For those of us who have watched as some of Dallas County's wealthiest areas were hardest hit by West Nile, one response comes to mind: Huh?

Another science writer isn't certain about that conclusion either. A friend of mine, Umair Irfan, is a journalist with ClimateWire, one with a background in biology and biochemistry. He's been trying to figure out why Dallas County's infection rate is so much worse than last year's, despite, as he puts it, "similar heat and drought conditions."

In a piece last week, Irfan offered several explanations. For starters, the disease itself may have actually changed: West Nile is caused by an RNA virus that mutates quickly. Nobody knows yet, though, whether the outbreak here was caused by a new strain.

Ultimately, though, Irfan and the experts he spoke to concluded that "weather extremes" are still the best explanation for the uptick in West Nile cases this year. "Last summer was too dry in Texas for these mosquitoes to form vast swarms, but a warm winter, heavy rains this spring and high temperatures this summer formed plenty of small pockets of standing water, creating a comfortable abode for mosquitoes to rear their young," he wrote, disgustingly.
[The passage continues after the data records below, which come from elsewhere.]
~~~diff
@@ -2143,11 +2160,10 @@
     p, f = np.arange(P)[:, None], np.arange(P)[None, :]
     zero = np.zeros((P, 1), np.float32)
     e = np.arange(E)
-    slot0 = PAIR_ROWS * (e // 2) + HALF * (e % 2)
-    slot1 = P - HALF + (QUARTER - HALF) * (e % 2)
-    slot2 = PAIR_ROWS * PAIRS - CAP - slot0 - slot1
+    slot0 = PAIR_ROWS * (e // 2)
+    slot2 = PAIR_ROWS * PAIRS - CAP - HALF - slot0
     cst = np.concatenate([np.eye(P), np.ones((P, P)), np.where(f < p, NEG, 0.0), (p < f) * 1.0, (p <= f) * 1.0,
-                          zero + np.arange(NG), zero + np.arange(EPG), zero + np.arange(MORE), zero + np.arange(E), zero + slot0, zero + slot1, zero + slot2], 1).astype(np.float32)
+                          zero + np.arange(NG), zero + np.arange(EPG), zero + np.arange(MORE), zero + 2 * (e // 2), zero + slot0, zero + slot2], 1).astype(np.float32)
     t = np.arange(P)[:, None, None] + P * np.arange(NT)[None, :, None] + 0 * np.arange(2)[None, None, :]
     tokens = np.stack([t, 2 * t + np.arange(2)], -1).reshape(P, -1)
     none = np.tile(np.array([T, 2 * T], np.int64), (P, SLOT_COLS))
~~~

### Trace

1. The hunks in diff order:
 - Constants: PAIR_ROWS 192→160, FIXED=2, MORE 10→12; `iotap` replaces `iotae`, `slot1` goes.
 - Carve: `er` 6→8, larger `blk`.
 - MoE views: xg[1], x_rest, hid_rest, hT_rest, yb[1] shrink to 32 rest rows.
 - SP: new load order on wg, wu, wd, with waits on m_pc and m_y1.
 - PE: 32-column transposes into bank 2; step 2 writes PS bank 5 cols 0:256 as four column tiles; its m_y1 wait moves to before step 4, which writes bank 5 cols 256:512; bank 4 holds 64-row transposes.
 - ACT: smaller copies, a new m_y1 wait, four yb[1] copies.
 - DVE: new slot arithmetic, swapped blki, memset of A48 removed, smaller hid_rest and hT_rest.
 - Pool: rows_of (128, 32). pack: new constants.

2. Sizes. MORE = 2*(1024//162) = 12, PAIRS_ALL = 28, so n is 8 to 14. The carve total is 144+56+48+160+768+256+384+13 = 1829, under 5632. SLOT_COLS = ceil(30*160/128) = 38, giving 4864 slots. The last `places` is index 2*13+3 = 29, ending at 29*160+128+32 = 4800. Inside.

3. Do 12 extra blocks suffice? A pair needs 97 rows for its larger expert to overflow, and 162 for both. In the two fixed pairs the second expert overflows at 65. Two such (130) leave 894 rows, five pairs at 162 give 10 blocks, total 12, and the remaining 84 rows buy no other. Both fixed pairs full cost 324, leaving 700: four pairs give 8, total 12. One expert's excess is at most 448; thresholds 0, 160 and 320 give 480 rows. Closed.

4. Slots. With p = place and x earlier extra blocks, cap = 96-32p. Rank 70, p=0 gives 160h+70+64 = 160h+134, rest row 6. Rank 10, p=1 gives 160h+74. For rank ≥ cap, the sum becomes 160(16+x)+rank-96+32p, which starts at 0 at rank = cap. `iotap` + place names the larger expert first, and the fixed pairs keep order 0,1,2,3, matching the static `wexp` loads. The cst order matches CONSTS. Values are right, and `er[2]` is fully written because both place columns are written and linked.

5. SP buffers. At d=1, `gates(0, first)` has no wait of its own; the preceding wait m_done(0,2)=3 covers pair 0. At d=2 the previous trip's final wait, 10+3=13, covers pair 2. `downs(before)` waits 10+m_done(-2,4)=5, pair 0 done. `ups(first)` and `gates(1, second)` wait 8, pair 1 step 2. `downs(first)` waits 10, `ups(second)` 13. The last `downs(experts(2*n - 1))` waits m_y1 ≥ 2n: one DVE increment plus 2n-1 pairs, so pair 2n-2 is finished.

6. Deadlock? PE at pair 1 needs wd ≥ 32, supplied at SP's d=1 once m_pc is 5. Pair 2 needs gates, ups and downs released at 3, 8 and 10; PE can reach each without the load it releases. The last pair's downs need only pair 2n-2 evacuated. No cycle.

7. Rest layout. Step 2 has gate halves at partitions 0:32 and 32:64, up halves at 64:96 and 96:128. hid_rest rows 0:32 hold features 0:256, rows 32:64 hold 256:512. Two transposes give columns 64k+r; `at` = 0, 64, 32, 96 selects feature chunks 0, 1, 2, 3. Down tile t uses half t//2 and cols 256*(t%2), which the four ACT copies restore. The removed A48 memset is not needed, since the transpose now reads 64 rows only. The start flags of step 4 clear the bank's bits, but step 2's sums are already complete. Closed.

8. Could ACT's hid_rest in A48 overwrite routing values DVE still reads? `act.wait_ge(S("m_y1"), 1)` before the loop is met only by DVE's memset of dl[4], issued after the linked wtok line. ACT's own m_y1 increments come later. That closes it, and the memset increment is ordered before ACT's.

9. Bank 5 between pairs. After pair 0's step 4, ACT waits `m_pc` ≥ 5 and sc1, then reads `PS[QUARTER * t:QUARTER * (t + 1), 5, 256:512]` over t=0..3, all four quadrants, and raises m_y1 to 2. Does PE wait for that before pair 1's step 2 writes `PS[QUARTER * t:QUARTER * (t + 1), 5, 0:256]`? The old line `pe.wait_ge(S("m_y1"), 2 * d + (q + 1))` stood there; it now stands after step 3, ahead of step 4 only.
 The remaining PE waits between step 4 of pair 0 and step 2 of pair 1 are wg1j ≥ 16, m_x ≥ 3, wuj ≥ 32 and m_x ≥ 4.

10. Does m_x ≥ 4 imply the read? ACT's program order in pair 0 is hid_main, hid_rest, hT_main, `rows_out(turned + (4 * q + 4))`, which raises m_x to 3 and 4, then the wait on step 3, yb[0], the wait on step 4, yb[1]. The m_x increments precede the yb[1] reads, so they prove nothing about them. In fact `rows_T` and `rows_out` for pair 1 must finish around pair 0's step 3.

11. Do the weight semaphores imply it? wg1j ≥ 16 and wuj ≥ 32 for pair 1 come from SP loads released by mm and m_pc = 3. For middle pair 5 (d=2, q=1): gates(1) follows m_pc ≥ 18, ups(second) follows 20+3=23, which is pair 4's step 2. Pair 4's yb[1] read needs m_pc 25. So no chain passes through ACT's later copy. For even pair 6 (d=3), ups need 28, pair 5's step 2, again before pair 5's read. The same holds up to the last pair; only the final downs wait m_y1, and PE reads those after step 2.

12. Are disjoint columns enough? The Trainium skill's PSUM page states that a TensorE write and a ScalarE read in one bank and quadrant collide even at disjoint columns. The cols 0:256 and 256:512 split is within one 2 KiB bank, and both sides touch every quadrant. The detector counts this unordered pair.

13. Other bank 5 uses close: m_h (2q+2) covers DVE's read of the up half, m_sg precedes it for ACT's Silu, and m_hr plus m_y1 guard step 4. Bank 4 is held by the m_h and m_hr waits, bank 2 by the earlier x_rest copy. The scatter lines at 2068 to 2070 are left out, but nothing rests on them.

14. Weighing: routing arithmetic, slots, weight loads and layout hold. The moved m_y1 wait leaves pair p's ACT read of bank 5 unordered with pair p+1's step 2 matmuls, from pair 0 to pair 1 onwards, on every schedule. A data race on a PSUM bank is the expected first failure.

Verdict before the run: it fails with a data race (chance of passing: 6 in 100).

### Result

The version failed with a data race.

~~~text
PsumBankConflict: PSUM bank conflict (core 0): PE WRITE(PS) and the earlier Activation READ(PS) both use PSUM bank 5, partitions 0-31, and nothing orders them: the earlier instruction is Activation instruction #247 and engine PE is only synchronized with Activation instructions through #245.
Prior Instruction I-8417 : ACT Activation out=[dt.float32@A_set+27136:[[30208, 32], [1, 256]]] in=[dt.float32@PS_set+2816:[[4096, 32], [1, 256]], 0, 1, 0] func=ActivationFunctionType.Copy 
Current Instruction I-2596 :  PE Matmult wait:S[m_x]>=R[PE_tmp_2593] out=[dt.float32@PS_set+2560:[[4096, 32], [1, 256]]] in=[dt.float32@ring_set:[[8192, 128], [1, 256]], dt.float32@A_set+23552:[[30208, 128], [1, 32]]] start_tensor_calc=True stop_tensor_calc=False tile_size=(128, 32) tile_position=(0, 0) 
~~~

Birds also carry the virus; with fewer cases last year, fewer birds were infected, meaning there's a large population this year with no immunity to West Nile.

But poverty as a contributing influence? "I'm not sure I agree with his conclusion that poverty is the defining factor," Irfan told me. "Almost all diseases affect the poor more, but that's not always how the diseases emerge, and given enough infections, many people can be vulnerable. ... Yes, people are driving climate change (self-inflicted policy), but new diseases emerge as people move around and even rich countries transmit disease. Lyme disease is moving from hoity-toity New England to maple syrupy Canada-stan, for example, and that is linked to climate more so than wealth."

However, wealth might help contribute to West Nile, at least the type of wealth that manifests itself in over-watered golf courses and lawns. Those, Irfan says, "could play a role if they allow puddles to accumulate," creating a tasty, mosquito-attracting environment.

With climate change, Irfan says, "Texas may be becoming more tropical as the climate shifts, so it fits that these diseases are gradually moving northward."

Despite that, one of the experts he spoke to, Gabriel Hamer, an assistant clinical professor at Texas A&M, thinks we probably won't be looking at another serious outbreak next year. "I think the conditions were really rare," he told Irfan. "That probably wouldn't repeat itself." The hope is that the birds being infected by the mosquitoes this year will build up an immunity next year and stop being such helpful little winged disease vectors.

You heard the man. Somebody get an airplane and dive bomb those birds with a vaccine, stat.